Electrochemical oxidation of salicylic acid on the nanostructured electrodes based on nickel with additionally precipitated platinum

Abstract

We studied the electrochemical process of salicylic acid oxidation in acidic solutions on the nanostructured anodes prepared on the basis of nickel with additionally precipitated platinum. The investigation was carried out by means of linear and cyclic voltammetry methods in combination with quantum chemical calculations. The results of voltammetry study showed that clearly expressed current maxima were observed in the range of 0.43 V to 1.15 V in the anode sections of the voltammograms, in contrast to the background electrolyte.
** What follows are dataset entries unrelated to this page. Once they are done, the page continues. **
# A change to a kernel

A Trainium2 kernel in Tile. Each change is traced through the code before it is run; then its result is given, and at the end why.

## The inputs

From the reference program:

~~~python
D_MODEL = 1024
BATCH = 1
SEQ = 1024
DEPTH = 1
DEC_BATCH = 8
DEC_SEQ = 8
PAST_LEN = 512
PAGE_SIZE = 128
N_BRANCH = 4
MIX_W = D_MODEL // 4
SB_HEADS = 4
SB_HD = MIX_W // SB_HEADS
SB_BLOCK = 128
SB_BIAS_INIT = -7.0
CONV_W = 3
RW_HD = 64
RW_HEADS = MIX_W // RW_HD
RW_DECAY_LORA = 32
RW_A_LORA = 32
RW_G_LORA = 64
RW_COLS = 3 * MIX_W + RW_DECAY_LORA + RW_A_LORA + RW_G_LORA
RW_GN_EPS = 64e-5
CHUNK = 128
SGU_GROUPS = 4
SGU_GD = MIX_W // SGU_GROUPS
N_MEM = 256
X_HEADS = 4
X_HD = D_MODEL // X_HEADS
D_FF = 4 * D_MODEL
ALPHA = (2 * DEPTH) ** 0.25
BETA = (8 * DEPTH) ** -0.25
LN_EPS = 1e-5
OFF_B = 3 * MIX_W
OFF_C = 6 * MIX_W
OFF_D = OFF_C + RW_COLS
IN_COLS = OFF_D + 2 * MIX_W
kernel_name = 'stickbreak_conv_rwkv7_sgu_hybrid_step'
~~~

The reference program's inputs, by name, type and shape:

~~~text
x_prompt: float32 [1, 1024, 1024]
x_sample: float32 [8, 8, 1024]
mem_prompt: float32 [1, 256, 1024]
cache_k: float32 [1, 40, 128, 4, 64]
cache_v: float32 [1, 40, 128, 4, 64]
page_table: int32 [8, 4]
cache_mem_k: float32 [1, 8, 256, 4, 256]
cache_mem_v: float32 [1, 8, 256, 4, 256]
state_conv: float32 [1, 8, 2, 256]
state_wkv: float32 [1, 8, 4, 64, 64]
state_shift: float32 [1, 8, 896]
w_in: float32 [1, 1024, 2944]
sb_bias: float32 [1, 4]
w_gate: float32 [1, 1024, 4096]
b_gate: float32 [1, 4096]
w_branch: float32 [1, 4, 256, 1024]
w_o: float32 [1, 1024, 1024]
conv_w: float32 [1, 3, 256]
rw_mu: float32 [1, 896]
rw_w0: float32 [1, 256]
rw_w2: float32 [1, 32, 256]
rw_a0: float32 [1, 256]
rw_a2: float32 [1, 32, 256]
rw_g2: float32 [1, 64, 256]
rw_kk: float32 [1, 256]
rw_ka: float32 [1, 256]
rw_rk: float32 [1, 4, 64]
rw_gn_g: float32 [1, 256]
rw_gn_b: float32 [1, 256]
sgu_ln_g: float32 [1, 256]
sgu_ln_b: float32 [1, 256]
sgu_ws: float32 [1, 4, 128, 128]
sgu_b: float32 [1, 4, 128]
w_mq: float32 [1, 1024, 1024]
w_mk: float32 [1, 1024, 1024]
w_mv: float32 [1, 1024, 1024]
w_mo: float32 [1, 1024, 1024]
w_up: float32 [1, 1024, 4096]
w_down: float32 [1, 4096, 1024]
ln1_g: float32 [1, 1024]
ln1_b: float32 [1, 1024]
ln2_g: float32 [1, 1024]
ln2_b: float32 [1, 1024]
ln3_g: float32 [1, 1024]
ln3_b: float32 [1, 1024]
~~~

The oxidation potentials of the depolarizer almost coincided with those typical of a smooth platinum electrode, but the current density was 1.8 times higher on the electrode under study. Based on the analysis of voltammetric curves, the effective rate constants of heterogeneous charge transfer, activation energy and diffusion coefficient were calculated. The calculation of the thermodynamic parameters of the intermediates of salicylic acid electrooxidation showed that the heat of formation of 2,3-dihydroxybenzoic acid is higher than that of 2,5-dihydroxybenzoic acid, which indicates a higher stability of the latter. Analysis of the calculated thermodynamic characteristics of each stage of salicylic acid electrochemical oxidation showed that the process is endothermic, occurs with an increase in entropy and the Gibbs energy decreases. The rate of the overall process is determined by the rate of the first stage.